Le débat sur l'enseignement des langues
maternelles est loin d'être clos du seul fait du projet de la mise à
disposition desdits modules, notamment pendant les vacances scolaires
aux apprenants, pour l'essentiel, élèves du système scolaire
camerounais. Au contraire, il s'ouvre à peine. Car, c'est maintenant
que commence à se poser plus que jamais la question de l'impact d'un
tel apprentissage à la fois sur les langues véhiculaires et celles
officielles héritées du colonisateur.
Bien plus, même si, à la
dimension de l'Unesco, des dispositions minimales sont prises pour une
élaboration contextuelle des programmes et donc leur qualité à moyen
terme, il convient de se demander comment et pour quels âges va-t-on
diriger cet apprentissage que les initiateurs du projet veulent
permanent.
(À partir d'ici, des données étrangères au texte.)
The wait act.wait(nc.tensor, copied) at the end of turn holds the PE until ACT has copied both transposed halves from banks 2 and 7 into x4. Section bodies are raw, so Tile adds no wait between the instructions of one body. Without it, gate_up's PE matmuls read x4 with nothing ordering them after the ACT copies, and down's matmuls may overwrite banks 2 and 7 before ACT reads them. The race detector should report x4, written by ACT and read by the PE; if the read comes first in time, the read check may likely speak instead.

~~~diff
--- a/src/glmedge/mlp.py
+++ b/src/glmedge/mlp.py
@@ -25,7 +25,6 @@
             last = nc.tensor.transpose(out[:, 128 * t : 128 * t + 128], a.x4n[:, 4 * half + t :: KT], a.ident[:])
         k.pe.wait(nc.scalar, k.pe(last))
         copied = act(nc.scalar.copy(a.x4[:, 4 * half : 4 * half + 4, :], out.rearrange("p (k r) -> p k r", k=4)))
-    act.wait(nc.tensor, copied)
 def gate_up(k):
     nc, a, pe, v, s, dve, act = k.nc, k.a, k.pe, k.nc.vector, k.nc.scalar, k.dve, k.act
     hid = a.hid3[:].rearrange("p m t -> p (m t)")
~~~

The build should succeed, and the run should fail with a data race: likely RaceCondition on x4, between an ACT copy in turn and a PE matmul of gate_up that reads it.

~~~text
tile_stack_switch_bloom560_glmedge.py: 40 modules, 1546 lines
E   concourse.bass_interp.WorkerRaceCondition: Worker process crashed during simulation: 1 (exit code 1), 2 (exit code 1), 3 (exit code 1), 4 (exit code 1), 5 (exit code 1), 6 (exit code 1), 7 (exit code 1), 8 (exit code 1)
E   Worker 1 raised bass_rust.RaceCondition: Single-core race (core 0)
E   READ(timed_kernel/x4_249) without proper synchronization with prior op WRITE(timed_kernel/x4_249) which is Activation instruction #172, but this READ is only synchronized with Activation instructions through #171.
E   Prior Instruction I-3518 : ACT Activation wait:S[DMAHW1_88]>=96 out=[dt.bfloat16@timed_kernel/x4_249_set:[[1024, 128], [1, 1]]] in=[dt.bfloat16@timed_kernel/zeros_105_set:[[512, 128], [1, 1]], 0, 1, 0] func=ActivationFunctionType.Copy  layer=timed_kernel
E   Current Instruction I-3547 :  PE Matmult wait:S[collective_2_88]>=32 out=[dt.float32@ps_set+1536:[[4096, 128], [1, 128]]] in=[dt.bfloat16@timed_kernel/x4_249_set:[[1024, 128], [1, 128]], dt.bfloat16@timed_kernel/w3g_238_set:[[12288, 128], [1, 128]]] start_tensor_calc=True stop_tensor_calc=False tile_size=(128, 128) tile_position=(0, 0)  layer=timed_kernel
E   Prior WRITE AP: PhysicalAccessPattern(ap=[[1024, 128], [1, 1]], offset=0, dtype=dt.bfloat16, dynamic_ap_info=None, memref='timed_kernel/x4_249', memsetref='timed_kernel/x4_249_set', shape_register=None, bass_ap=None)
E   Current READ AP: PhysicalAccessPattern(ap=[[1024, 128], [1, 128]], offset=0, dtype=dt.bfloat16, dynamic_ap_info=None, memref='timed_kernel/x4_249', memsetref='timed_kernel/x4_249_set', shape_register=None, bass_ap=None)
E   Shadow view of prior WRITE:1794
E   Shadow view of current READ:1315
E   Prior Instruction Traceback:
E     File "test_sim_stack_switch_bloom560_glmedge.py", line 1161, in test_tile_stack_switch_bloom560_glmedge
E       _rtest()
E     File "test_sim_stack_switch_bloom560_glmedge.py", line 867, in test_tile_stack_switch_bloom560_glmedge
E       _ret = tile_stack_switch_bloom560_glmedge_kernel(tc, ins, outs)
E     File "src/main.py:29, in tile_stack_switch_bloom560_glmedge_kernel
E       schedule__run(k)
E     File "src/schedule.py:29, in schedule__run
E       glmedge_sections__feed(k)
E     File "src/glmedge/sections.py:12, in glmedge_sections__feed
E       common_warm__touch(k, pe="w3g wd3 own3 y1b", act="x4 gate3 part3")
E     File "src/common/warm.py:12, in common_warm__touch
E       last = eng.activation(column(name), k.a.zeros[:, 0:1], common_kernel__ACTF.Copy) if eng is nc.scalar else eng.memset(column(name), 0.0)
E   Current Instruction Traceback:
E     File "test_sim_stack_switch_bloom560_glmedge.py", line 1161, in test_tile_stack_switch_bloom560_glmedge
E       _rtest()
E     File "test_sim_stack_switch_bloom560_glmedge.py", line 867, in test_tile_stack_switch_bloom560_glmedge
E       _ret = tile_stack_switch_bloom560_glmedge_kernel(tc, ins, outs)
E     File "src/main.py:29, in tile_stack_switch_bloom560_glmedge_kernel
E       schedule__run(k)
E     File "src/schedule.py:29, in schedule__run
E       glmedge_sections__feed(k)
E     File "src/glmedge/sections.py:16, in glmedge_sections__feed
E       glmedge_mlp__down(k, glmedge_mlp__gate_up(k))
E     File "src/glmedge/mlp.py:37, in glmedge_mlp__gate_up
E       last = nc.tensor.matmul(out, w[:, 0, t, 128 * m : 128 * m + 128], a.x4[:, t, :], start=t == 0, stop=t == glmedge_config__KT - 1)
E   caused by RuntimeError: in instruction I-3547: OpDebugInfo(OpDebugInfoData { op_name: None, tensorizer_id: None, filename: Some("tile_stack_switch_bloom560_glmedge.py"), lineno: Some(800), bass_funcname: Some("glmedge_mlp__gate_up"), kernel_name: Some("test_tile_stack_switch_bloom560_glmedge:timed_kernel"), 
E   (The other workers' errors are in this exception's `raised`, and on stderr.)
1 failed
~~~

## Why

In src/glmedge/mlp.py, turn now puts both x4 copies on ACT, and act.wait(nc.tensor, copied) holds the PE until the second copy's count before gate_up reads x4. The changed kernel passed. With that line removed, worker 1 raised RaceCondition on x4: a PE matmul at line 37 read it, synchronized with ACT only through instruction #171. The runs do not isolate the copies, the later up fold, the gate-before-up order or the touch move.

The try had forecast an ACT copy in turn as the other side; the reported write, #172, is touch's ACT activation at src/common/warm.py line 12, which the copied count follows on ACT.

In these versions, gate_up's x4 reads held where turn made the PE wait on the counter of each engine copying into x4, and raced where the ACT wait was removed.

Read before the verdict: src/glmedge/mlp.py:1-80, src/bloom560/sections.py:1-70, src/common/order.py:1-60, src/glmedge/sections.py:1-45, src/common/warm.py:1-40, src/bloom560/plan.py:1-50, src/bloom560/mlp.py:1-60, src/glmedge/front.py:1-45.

Ceci veut dire aussi qu'en dépit de la formation acquise des
enseignants (certainement aux bons soins de l'agence onusienne en
charge de la science et la culture), il y a un effort local à faire
pour assimiler et partant, implémenter les visées de l'Unesco sur la
question.
Si l'on peut saluer cette initiative appelée de tous
ses vœux par la quasi-totalité de la communauté éducative qui espérait
voir les dites langues introduites dans le système scolaire, il reste
que la mise en pratique paraît, du moins au stade actuel, difficile.
Parce qu'il s'agit d'intéresser les volontaires et que pendant
longtemps l'initiative pourrait rester l'affaire des seules grandes
villes du pays. Ensuite parce que de plus en plus, au-delà de
l'expression orale, les jeunes de nos villages comme ceux des milieux
urbains ont besoin de pouvoir écrire et savoir traduire par ce fait les
subtilités et richesses des langues maternelles que les aînés (quinqua
et quadra) maîtrisent à peine.
Or, la langue, comme élément de
base de la culture d'un peuple du fait de sa richesse, exige un certain
nombre de contraintes. Les plus importantes pouvant être l'écriture de
celle-ci comme c'est le cas avec l'écriture bamoun. Un peu comme c'est
le cas avec le grec qui s'est élevé de ce fait d'entre les langues
parlées de son époque et qui, malgré l'épithète "morte" qu'on lui colle
aujourd'hui, continue de fasciner et garder son influence sur les
autres langues latines. Pour les Camerounais qui utilisent pour leur
expression autant de langues que de communautés, la tâche est ardue dès
lors que les choix des principaux initiateurs de ce projet à savoir, le
ministère de la Culture et l'Unesco, risquent d'être pris au piège de
la sélection des langues à apprendre en fonction des aires culturelles.
Une telle approche ne risque-t-elle pas d'éloigner les plus
jeunes apprenants de l'objectif escompté par ce cours qu'ils ne veulent
pas ponctuel? Toujours est-il que la complexité du Cameroun est là.
Elle interpelle et impose que l'on réfléchisse, dans notre pays, à la
promotion d'une ou plusieurs langues véhiculaire à travers lesquelles
toute la communauté nationale doit s'identifier. De sorte que la notion
de langue seconde, répandue dans ce pays à une époque, corresponde
justement et plus exactement à ces langues là et non aux langues
maternelles tout court.
En supposant avec les pédagogues et
autres spécialistes des sciences de l'éducation que la langue
maternelle est d'un apport capital dans l'apprentissage des langues
acquises, il est louable que les cibles du programme que les pouvoirs
publics et l'Unesco mettent en place soient bien définis, comme devront
l'être tous les objectifs à long terme et le contenu des programmes qui
pourraient, au fil du temps, (même si l'on insiste pour dire que ce
n'est pas dans l'ordre des projection), aboutir à une introduction dans
les programmes scolaires du Cameroun.